Task objective: Show the lines below that contain the string "inherits".

Items listed in a dataset:
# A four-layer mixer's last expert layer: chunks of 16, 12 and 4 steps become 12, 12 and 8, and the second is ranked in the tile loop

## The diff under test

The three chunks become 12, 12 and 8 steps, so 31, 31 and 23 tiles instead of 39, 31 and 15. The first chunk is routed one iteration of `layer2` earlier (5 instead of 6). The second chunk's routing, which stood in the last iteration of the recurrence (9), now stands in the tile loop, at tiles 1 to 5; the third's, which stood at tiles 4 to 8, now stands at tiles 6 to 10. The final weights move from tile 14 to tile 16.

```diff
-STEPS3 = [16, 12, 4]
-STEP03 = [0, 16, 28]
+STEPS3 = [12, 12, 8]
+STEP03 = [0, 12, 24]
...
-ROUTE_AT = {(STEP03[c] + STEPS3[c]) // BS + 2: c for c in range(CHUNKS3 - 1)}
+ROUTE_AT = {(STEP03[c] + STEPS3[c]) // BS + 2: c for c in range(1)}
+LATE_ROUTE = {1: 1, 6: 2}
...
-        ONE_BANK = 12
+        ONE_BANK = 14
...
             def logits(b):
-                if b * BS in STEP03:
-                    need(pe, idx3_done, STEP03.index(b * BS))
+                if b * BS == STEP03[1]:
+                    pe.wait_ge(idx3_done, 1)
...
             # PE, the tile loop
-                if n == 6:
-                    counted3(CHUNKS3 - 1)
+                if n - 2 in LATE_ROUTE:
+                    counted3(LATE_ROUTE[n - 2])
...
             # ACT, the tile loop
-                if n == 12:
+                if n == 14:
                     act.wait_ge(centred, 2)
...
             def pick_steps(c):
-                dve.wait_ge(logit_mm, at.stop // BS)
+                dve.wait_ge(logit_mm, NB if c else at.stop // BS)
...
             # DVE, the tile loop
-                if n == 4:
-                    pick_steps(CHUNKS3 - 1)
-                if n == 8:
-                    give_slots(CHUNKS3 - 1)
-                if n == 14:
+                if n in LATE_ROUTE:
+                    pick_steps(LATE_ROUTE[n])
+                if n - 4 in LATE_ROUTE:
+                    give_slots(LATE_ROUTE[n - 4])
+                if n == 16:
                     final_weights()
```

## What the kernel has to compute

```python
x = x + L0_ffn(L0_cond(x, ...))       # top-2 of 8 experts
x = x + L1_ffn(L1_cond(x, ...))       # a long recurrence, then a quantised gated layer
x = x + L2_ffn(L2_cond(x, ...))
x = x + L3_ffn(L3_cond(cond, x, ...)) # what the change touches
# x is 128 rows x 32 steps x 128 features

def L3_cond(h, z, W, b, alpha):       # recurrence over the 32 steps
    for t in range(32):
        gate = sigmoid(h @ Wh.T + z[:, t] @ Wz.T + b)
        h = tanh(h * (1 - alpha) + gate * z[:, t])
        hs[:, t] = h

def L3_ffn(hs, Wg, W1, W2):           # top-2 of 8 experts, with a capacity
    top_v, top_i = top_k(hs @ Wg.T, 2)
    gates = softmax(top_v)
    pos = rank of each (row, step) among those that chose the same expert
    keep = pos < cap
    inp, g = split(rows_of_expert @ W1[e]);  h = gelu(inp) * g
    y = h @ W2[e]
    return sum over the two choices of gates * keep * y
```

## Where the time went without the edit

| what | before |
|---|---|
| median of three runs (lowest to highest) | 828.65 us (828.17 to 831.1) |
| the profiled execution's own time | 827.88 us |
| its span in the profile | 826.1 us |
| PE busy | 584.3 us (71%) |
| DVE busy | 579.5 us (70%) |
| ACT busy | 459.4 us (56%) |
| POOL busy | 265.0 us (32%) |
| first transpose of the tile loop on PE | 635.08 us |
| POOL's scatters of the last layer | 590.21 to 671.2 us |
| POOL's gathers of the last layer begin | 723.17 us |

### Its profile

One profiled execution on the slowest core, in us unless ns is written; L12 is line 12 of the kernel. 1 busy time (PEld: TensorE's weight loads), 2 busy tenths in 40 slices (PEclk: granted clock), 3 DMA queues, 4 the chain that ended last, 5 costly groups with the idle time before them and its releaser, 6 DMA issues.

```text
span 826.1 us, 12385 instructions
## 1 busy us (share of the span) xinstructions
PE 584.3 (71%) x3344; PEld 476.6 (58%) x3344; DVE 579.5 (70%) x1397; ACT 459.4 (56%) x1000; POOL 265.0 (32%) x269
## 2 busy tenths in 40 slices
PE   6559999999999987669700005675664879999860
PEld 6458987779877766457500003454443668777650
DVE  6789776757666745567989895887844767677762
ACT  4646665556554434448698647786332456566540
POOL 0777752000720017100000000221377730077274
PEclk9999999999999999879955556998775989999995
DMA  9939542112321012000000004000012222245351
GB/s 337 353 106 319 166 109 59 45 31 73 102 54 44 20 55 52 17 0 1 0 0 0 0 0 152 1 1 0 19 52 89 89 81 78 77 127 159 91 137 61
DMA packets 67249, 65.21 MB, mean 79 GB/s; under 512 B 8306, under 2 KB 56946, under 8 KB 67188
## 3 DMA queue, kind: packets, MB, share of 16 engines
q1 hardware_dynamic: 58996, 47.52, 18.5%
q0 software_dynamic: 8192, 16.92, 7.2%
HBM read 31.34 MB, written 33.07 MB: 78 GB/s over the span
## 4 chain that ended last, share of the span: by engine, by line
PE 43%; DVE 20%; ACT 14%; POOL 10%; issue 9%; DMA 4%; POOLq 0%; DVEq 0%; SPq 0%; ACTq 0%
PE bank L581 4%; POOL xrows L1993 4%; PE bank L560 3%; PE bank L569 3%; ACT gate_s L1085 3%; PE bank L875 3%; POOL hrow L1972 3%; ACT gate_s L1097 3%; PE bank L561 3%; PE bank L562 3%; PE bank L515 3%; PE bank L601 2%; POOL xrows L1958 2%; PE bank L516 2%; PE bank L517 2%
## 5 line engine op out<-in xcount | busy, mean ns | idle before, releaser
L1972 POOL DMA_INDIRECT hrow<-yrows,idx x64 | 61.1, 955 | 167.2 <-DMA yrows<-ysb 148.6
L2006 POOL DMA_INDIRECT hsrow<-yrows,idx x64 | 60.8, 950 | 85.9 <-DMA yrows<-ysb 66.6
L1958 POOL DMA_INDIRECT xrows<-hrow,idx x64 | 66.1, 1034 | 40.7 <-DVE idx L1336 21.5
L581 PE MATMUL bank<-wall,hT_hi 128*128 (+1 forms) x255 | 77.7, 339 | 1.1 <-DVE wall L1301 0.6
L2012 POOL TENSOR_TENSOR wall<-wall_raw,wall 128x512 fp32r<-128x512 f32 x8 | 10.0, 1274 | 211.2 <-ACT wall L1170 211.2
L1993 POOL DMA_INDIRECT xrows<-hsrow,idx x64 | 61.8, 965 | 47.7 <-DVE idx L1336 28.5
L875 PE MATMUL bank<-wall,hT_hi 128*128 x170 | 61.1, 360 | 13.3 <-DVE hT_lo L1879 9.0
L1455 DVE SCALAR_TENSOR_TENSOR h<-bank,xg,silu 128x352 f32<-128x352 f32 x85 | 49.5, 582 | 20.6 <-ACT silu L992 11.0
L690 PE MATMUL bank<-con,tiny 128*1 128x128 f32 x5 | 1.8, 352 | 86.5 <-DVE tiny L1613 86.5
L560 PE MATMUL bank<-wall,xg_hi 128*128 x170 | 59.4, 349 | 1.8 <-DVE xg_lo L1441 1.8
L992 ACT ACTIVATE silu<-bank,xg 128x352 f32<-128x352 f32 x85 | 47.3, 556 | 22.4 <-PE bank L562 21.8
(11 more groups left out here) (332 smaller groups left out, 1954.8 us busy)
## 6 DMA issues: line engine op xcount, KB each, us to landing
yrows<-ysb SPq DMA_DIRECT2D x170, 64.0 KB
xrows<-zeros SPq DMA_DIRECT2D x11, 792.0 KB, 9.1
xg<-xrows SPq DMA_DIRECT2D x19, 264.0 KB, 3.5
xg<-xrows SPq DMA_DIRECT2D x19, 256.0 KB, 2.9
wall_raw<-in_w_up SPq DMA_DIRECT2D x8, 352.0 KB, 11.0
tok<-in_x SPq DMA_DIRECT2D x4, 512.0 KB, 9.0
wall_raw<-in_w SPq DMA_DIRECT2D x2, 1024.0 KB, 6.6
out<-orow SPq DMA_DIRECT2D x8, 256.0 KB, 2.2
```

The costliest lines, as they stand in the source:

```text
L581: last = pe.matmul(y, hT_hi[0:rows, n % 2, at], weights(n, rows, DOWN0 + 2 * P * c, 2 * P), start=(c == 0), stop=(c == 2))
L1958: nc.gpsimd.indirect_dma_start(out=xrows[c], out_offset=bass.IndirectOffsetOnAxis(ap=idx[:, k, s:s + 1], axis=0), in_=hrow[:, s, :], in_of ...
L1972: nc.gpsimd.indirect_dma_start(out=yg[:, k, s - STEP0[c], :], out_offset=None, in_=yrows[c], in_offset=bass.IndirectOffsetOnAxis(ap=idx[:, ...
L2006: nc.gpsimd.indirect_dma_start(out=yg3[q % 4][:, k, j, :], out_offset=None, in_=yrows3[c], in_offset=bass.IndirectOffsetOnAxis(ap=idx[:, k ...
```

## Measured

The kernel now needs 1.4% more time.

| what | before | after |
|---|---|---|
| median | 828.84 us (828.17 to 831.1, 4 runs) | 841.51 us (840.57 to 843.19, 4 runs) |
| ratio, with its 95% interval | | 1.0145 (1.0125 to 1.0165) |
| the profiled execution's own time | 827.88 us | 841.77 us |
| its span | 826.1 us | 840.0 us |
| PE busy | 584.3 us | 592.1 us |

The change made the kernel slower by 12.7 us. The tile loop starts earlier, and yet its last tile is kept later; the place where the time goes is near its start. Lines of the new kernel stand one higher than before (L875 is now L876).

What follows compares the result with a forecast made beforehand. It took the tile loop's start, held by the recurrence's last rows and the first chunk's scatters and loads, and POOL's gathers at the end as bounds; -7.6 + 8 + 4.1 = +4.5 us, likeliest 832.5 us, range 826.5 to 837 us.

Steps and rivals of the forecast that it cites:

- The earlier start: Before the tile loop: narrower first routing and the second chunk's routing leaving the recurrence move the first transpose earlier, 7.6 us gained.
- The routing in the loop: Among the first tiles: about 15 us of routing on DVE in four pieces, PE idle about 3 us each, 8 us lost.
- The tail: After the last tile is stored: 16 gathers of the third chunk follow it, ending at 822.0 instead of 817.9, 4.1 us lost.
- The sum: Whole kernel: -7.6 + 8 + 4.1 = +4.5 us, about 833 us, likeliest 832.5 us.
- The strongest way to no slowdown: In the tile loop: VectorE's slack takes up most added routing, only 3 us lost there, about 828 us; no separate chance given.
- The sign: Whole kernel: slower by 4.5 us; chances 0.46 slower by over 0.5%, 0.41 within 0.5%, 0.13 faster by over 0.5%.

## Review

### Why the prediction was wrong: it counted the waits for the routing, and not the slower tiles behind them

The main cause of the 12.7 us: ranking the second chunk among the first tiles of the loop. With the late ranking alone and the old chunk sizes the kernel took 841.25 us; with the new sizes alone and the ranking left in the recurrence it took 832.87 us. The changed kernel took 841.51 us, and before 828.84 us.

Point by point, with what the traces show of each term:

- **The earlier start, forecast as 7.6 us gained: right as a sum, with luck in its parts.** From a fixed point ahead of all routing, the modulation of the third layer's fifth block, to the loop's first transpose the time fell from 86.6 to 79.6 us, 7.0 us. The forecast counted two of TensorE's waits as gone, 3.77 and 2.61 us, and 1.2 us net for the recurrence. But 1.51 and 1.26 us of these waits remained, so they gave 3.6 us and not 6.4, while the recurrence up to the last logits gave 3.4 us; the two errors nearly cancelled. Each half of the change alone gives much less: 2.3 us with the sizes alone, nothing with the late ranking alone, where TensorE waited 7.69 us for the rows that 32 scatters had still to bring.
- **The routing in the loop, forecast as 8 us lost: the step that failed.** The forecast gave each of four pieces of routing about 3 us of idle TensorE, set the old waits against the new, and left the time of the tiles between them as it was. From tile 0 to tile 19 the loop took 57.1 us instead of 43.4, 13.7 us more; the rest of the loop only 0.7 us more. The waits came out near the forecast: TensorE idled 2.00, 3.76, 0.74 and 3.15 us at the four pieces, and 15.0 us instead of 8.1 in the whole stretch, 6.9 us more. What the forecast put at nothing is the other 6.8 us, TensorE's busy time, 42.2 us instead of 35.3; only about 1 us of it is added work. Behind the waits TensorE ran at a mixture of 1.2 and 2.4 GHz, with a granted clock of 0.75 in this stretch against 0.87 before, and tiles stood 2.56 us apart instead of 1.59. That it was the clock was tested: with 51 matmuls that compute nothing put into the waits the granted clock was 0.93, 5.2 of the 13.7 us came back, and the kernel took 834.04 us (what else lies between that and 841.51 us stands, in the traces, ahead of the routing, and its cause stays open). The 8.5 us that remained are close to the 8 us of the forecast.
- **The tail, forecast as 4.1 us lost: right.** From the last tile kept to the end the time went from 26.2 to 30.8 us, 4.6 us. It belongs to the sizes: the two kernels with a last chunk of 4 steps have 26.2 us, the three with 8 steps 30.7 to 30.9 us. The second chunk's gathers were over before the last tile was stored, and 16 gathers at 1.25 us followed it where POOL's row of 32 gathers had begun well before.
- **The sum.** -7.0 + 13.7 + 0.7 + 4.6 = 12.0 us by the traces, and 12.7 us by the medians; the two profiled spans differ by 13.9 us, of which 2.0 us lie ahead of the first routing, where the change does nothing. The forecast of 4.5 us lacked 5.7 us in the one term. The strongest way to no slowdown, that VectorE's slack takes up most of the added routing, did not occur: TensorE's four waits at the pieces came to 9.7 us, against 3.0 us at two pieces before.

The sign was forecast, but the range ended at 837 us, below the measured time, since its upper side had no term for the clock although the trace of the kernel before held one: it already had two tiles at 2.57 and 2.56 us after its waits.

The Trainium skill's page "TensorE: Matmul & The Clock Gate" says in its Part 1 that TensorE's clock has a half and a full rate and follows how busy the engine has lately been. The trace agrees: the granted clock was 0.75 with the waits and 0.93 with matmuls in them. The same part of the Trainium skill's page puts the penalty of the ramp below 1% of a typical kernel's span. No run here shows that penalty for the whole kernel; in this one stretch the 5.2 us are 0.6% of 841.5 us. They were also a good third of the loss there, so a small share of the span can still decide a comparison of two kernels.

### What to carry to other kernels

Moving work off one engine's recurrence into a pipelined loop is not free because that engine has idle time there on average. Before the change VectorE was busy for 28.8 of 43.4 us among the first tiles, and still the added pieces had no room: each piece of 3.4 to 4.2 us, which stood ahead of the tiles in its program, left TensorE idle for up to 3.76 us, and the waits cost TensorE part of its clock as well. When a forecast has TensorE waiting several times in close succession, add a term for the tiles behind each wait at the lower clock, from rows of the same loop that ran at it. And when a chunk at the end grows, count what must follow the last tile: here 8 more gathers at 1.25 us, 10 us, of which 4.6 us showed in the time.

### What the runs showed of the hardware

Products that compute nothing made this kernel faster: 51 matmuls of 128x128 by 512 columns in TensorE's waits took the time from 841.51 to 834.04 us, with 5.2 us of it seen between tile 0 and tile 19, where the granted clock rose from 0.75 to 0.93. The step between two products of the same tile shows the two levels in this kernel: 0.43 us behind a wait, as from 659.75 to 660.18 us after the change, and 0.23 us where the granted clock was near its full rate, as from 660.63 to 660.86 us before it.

* * *

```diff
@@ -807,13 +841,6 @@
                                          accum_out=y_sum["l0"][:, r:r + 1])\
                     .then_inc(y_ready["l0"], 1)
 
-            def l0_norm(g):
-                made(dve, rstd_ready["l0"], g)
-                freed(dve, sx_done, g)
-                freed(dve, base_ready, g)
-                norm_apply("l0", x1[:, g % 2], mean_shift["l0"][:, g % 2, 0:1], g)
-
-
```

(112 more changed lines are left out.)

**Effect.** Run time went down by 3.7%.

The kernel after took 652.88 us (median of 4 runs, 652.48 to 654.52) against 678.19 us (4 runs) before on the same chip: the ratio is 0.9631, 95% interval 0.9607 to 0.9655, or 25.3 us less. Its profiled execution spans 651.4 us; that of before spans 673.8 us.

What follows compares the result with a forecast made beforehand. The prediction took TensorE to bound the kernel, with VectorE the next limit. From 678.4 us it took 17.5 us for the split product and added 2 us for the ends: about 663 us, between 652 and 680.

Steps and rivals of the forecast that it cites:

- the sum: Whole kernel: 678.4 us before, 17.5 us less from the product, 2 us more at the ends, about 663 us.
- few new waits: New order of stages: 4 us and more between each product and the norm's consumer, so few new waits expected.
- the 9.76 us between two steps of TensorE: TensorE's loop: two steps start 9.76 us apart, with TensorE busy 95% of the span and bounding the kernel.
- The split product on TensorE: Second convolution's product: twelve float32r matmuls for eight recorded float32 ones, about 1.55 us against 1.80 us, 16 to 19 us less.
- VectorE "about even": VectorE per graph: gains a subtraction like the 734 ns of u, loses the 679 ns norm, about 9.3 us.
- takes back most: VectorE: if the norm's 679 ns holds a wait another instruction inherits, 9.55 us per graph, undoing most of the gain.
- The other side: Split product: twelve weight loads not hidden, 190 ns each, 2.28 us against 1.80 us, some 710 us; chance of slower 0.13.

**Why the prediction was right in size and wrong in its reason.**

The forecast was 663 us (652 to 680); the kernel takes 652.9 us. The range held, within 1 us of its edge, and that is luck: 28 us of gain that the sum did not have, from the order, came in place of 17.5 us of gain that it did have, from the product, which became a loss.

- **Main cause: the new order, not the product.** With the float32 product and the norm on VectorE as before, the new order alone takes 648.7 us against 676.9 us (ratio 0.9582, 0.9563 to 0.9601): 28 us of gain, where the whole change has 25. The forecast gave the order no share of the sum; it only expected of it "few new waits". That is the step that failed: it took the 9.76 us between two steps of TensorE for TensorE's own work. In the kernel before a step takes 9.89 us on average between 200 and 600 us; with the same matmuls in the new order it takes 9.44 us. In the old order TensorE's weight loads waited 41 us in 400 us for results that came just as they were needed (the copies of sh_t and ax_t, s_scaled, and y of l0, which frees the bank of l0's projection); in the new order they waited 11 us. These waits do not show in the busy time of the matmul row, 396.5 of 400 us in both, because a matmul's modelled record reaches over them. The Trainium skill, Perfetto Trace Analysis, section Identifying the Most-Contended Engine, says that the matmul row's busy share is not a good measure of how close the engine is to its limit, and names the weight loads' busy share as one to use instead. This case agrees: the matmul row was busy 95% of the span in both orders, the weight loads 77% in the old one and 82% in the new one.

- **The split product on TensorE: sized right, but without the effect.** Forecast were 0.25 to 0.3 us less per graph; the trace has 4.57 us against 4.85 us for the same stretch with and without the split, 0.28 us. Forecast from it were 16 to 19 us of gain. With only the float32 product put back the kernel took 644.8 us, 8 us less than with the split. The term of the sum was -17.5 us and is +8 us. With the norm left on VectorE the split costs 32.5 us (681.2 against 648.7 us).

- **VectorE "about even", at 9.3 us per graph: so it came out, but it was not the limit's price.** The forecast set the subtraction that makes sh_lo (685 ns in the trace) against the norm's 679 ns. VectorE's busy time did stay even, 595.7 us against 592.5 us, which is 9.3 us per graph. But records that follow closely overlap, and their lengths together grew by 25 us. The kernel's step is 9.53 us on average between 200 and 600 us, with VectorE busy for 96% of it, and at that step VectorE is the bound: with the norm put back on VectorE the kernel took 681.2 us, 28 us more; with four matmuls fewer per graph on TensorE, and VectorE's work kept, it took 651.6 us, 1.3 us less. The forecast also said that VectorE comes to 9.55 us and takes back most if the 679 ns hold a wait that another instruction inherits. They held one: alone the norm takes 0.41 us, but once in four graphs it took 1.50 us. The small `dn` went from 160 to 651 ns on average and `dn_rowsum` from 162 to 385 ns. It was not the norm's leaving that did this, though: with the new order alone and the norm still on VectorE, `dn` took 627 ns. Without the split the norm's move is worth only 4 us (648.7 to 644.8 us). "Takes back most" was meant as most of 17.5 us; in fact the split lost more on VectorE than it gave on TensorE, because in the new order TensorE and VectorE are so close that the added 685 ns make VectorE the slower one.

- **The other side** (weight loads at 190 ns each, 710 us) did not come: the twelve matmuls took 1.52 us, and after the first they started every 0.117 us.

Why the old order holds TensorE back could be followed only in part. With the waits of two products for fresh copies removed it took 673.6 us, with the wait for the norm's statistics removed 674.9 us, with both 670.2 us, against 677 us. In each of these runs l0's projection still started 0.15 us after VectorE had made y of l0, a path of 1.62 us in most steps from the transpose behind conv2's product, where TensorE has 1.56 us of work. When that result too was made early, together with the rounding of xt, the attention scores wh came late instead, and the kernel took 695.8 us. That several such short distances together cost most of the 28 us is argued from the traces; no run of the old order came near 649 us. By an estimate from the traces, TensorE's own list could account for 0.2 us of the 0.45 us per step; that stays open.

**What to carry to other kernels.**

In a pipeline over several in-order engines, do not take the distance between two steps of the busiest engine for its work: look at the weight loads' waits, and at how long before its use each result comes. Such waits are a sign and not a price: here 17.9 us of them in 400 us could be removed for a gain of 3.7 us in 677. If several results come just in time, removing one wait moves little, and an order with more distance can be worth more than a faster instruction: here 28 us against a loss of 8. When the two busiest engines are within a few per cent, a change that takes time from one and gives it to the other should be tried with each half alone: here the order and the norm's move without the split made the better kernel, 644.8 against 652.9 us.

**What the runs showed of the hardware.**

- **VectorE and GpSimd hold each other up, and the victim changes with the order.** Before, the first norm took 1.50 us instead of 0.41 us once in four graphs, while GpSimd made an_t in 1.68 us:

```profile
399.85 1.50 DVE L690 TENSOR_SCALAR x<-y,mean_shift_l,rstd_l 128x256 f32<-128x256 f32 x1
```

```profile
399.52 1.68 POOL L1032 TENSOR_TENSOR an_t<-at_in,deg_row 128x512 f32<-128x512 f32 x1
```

...

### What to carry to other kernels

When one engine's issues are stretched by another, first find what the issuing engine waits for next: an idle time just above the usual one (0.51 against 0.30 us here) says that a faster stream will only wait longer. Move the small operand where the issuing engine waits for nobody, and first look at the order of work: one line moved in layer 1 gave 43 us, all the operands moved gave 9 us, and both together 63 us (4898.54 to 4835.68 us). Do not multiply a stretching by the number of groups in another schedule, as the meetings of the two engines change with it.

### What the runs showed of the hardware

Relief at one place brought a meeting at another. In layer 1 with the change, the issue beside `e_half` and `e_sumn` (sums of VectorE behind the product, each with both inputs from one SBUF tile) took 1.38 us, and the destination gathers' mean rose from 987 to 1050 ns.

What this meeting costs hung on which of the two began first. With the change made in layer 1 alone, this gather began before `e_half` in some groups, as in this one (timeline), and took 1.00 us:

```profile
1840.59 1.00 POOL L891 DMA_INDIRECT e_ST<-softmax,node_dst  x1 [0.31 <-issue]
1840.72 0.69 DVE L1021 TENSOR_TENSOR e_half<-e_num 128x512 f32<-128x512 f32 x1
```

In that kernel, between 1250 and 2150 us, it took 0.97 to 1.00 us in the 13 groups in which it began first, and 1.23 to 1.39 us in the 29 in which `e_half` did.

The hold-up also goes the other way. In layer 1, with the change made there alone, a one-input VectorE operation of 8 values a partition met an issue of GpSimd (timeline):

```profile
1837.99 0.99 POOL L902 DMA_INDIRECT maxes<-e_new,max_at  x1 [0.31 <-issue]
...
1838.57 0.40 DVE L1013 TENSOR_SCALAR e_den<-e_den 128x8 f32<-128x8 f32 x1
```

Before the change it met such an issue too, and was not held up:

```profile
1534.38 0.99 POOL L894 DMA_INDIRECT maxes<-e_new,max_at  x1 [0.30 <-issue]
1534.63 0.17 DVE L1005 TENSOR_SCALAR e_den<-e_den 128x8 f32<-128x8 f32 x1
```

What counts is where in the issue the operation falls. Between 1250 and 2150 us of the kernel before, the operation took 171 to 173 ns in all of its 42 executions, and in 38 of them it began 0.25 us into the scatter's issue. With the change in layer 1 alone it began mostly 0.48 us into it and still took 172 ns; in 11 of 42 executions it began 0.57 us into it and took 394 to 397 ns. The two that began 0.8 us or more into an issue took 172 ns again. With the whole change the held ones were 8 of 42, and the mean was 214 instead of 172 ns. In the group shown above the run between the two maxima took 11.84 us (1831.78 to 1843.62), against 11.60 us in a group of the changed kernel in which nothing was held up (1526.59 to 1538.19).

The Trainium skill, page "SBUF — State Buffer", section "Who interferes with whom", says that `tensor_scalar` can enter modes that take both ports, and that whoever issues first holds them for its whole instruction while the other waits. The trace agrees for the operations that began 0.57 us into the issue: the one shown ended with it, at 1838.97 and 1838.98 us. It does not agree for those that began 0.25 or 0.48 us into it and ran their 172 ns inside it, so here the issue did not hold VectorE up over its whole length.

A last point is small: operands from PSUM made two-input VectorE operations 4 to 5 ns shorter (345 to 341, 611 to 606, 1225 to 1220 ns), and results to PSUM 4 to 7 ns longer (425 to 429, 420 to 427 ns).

Answer to this problem:
- takes back most: VectorE: if the norm's 679 ns holds a wait another instruction inherits, 9.55 us per graph, undoing most of the gain.
- **VectorE "about even", at 9.3 us per graph: so it came out, but it was not the limit's price.** The forecast set the subtraction that makes sh_lo (685 ns in the trace) against the norm's 679 ns. VectorE's busy time did stay even, 595.7 us against 592.5 us, which is 9.3 us per graph. But records that follow closely overlap, and their lengths together grew by 25 us. The kernel's step is 9.53 us on average between 200 and 600 us, with VectorE busy for 96% of it, and at that step VectorE is the bound: with the norm put back on VectorE the kernel took 681.2 us, 28 us more; with four matmuls fewer per graph on TensorE, and VectorE's work kept, it took 651.6 us, 1.3 us less. The forecast also said that VectorE comes to 9.55 us and takes back most if the 679 ns hold a wait that another instruction inherits. They held one: alone the norm takes 0.41 us, but once in four graphs it took 1.50 us. The small `dn` went from 160 to 651 ns on average and `dn_rowsum` from 162 to 385 ns. It was not the norm's leaving that did this, though: with the new order alone and the norm still on VectorE, `dn` took 627 ns. Without the split the norm's move is worth only 4 us (648.7 to 644.8 us). "Takes back most" was meant as most of 17.5 us; in fact the split lost more on VectorE than it gave on TensorE, because in the new order TensorE and VectorE are so close that the added 685 ns make VectorE the slower one.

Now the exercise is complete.